Handcrafted wooden abacus with glowing LED tokens

How to Track AI Token Costs in Real Time

Posted by:

Oscar Serra

On:

March 22, 2026

Your $200 AI session happened because you couldn’t see it happening.

Claude Opus: $15 per million input, $75 per million output. GPT-4: roughly the same ballpark. A deep coding session with a large context window can quietly cost more than your lunch. The problem isn’t the pricing — it’s the zero visibility.

What Token Tracking Actually Means

Token tracking isn’t just logging how many tokens you used after the fact. Real-time tracking means seeing, while the conversation is happening:

Context window composition — How much of your input is system prompt vs conversation history vs actual task?
Response cost breakdown — Which model responded, how many tokens, what did that specific response cost?
Per-provider tracking — When you switch between Claude and GPT mid-session, where did the money go?
Budget alerts — Know before you hit your limit, not after.

How TinkerClaw Does It

Tinker UI — our real-time dashboard — shows token data as treemaps. You see your context window as colored blocks: system prompt in one color, conversation history in another, tool results in a third. The proportions shift with every message.

The response treemap does the same for output: model used, token count, cost, latency. All live.
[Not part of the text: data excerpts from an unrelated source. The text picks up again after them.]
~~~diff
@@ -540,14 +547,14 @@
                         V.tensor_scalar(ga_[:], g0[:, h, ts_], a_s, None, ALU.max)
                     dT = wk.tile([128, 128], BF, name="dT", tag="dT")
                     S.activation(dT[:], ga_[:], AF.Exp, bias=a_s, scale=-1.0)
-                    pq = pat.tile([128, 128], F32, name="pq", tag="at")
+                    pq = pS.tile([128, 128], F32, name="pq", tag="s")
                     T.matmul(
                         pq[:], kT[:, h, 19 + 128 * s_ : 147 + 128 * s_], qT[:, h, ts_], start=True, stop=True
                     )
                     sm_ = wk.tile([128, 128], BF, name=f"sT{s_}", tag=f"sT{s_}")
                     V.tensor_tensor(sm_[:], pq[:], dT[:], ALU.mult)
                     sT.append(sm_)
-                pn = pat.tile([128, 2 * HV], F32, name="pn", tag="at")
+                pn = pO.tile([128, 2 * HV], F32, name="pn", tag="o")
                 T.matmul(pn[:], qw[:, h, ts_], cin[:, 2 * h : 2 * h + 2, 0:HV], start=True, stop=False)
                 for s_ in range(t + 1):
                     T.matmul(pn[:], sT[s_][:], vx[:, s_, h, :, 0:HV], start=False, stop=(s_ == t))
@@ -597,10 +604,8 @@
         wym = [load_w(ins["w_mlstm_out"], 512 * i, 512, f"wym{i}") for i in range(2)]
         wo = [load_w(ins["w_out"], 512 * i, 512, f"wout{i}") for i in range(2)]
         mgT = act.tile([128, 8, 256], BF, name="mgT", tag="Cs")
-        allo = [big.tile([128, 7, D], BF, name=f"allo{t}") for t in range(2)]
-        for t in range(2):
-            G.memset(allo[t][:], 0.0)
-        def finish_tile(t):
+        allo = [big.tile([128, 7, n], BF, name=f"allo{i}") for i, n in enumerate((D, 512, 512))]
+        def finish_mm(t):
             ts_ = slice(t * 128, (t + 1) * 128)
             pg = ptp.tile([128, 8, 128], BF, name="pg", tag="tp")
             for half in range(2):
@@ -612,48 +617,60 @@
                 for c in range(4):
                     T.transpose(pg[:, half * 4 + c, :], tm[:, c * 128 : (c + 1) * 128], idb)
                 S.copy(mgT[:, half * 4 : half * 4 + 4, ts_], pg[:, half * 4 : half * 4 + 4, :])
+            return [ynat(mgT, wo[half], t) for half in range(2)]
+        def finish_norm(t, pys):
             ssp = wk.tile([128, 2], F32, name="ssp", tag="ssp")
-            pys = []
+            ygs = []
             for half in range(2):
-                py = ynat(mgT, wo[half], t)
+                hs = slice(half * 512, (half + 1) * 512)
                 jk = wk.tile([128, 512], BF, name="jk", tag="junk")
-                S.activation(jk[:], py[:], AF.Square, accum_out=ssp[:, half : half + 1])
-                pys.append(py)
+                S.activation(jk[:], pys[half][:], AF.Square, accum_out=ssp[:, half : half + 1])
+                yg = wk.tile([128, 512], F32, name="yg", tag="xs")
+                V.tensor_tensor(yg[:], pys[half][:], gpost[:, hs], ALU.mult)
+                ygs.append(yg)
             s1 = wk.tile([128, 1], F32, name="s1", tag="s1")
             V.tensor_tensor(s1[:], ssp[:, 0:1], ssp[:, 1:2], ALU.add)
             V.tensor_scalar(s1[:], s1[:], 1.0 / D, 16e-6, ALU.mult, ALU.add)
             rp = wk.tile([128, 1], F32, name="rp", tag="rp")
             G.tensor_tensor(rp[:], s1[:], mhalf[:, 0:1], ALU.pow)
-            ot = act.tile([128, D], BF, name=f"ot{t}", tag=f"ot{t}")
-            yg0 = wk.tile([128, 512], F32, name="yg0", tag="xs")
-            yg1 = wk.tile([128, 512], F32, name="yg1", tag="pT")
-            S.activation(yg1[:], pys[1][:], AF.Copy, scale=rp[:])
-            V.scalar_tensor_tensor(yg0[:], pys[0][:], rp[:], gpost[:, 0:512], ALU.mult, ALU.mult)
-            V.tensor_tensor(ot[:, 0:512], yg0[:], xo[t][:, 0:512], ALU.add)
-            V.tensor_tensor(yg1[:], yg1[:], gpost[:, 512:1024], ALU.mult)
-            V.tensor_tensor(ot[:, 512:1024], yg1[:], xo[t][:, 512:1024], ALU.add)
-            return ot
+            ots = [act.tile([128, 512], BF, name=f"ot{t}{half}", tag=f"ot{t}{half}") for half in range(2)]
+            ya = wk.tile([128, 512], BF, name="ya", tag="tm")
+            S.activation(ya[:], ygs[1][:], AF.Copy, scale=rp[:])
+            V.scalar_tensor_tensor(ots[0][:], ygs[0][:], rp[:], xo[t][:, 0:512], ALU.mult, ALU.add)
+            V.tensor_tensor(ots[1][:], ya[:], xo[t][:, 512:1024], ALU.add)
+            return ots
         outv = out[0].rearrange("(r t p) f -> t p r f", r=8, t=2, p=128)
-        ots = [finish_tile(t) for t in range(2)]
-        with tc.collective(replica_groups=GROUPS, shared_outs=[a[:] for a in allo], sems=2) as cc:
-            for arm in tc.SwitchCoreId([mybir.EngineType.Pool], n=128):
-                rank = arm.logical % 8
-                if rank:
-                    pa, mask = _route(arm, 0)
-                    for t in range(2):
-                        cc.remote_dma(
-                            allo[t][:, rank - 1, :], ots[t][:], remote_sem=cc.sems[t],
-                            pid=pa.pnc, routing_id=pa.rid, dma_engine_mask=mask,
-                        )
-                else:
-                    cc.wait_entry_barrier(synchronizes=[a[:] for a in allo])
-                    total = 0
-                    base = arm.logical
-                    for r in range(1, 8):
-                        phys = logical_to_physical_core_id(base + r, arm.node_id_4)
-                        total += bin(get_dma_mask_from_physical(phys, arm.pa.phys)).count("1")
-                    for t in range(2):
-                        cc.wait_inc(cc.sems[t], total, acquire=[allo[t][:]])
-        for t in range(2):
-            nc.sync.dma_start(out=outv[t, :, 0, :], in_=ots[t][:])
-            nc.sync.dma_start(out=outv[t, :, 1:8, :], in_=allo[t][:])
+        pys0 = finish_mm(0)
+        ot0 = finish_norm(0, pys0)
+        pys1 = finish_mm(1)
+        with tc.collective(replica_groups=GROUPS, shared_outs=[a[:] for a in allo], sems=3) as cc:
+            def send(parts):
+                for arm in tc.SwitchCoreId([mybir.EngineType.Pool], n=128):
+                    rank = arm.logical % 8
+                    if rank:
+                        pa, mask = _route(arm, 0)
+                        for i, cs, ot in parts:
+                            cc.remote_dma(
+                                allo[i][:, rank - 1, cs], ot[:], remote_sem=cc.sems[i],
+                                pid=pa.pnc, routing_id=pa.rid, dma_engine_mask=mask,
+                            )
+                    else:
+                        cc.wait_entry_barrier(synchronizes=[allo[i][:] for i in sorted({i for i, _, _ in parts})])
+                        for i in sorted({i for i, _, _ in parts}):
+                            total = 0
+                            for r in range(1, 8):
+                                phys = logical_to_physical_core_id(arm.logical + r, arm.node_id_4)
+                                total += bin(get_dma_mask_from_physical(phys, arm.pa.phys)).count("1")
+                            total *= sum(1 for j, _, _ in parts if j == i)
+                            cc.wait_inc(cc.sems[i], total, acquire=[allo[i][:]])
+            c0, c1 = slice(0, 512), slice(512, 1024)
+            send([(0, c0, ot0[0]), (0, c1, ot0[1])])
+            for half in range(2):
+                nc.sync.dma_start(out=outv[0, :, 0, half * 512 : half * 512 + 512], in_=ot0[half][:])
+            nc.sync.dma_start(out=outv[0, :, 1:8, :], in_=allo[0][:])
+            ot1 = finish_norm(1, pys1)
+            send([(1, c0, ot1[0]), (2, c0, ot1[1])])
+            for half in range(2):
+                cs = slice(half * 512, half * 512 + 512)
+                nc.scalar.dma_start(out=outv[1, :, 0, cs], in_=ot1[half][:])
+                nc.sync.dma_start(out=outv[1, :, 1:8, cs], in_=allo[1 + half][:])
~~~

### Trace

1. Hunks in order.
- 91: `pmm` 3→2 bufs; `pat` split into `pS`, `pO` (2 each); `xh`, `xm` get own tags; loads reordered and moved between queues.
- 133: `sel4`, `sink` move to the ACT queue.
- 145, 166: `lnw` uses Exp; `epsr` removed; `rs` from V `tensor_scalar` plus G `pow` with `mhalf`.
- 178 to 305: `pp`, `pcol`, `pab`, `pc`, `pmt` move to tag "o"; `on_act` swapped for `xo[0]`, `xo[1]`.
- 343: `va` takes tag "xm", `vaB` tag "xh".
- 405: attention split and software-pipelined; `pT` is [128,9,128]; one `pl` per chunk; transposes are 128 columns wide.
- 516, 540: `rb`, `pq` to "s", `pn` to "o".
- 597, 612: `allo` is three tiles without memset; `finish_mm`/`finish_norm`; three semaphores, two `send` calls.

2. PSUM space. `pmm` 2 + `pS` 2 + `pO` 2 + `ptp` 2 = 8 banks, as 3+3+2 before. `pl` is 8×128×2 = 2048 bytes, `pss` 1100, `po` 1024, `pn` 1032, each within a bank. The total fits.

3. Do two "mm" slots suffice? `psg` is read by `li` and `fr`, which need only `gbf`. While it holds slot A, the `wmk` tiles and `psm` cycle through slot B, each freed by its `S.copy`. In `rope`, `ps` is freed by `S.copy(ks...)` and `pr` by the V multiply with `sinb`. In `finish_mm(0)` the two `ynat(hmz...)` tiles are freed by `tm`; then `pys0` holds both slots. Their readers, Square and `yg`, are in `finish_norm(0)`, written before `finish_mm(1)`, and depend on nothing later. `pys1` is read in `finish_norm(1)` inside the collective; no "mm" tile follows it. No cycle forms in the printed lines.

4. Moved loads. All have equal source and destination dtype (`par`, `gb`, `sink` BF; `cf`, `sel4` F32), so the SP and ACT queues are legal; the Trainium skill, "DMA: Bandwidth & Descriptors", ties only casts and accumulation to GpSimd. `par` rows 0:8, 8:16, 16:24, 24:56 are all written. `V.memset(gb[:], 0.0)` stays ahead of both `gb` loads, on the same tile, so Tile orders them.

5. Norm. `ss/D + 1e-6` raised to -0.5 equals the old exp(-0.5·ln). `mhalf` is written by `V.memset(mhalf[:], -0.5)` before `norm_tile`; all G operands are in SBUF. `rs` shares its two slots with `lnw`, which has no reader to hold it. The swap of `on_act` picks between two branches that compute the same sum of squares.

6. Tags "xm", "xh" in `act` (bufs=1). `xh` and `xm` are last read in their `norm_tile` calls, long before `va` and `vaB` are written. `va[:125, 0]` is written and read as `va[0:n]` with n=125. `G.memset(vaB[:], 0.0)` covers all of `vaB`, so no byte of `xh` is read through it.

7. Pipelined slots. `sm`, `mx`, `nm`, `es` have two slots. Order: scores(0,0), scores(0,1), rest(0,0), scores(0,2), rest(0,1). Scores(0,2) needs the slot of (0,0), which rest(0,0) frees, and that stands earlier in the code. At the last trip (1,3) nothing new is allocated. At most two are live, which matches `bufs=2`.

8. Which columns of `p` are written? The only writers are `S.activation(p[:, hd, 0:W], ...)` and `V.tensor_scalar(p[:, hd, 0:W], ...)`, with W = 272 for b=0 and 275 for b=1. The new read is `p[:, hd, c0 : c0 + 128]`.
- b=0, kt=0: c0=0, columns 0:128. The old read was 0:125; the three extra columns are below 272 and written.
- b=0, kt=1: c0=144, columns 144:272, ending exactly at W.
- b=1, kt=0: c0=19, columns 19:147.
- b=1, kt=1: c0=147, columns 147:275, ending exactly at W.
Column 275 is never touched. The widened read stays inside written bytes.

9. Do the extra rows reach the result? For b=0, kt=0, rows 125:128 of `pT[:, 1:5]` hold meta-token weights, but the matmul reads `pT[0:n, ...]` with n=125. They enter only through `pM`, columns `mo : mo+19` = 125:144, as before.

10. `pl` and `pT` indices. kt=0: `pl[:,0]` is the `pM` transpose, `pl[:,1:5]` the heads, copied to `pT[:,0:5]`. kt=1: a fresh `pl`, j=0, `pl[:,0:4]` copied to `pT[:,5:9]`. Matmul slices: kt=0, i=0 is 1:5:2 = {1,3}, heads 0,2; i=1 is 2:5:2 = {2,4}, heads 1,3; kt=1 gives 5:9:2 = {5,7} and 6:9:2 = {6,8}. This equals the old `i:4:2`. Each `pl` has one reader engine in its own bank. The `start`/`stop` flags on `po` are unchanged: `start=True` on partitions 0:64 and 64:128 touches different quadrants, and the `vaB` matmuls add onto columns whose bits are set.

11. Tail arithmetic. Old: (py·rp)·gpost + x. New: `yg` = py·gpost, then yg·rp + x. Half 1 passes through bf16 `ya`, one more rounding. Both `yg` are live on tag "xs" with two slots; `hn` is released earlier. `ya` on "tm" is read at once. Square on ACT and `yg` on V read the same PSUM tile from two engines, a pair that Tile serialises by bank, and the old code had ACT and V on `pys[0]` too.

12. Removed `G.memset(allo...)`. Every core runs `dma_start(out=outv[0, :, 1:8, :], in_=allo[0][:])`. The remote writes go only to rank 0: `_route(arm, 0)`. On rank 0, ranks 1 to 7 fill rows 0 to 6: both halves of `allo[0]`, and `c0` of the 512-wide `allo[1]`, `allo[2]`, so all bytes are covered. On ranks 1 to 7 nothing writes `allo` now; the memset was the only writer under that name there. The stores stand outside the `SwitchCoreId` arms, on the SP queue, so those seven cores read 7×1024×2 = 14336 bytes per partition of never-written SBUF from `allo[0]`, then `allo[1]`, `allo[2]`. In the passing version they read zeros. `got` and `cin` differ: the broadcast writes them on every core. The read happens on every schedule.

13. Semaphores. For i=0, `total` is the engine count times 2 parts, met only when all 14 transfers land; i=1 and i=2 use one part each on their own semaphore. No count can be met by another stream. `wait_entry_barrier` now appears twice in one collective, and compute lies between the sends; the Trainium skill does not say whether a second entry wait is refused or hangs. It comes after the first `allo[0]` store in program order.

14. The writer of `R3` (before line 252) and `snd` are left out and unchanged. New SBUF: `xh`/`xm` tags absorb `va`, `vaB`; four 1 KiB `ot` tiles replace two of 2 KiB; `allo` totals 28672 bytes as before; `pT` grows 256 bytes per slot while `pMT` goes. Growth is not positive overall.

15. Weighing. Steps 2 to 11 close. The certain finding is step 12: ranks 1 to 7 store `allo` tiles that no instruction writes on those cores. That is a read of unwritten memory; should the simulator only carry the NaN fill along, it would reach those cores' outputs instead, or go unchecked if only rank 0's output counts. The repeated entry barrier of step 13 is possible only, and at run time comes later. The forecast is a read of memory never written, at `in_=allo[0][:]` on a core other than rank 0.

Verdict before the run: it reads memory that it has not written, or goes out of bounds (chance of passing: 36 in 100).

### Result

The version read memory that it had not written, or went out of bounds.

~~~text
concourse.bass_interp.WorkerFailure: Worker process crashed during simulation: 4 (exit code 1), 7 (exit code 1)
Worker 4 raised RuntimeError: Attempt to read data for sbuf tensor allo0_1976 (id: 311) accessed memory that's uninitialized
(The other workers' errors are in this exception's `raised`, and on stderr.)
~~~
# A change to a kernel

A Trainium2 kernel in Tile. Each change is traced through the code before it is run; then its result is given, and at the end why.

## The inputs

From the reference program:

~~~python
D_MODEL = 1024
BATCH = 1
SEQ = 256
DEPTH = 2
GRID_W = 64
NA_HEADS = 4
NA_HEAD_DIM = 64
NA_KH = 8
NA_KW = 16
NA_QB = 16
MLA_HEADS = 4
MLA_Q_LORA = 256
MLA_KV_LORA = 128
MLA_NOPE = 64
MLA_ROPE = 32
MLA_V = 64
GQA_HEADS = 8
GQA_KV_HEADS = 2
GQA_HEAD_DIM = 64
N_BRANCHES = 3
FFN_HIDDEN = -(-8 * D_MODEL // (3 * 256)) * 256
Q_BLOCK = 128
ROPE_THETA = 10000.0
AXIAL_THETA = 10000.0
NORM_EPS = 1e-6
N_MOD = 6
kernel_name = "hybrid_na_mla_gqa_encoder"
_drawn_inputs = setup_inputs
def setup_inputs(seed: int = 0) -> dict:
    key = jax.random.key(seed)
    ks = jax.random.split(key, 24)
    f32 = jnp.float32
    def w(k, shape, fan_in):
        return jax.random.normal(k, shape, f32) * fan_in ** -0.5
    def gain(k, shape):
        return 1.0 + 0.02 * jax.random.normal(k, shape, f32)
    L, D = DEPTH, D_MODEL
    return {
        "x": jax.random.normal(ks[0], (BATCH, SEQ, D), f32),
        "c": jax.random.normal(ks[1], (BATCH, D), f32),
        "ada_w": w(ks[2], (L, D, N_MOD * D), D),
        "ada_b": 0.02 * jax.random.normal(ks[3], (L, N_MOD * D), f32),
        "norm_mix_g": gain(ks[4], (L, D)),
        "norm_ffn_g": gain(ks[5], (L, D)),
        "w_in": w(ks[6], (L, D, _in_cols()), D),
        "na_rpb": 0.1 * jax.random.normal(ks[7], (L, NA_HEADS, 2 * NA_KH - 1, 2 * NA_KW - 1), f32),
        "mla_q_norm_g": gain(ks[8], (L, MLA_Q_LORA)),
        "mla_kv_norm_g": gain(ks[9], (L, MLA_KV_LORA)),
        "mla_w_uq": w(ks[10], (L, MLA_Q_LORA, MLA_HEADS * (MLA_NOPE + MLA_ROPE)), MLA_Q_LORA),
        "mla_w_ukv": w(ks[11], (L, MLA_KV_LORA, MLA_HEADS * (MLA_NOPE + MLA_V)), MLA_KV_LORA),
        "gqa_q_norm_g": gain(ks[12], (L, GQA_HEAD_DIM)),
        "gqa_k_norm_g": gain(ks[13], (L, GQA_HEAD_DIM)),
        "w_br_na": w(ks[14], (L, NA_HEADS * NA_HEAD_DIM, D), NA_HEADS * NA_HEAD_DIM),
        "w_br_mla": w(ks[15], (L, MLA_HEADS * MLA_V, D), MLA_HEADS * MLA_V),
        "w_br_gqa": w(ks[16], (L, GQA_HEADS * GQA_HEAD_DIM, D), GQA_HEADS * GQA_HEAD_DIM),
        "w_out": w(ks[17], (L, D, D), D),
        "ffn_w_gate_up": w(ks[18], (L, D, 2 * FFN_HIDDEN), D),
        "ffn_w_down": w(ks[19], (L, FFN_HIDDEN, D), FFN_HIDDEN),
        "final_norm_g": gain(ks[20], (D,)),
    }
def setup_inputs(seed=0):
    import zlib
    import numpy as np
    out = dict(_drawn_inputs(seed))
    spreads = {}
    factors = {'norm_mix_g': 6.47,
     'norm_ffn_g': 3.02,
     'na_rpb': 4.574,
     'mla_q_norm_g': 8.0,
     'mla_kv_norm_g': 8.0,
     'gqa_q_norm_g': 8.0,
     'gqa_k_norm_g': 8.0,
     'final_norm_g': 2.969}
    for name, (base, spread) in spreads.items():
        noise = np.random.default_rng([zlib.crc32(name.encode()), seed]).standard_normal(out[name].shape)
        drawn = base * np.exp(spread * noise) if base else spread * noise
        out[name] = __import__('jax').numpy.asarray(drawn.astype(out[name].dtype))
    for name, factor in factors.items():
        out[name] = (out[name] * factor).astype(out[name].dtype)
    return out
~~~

No refreshing, no waiting for a billing dashboard the next morning.

Practical Cost Reduction Strategies

Cut your system prompt. We went from 23.5KB to 12KB without losing capability. Every byte saved is money saved on every message.
Route by task. Heartbeats on Haiku ($0.25/M), not Opus ($15/M). That’s a 60x cost difference for the same result.
Set budget pressure thresholds. Above 85% weekly spend, cap at Sonnet. Above 95%, drop to Haiku. Automatic, no surprises.
Use flat-rate models for automated work. Cron jobs, background tasks, self-improvement loops — all flat-rate. Metered models only for interactive sessions.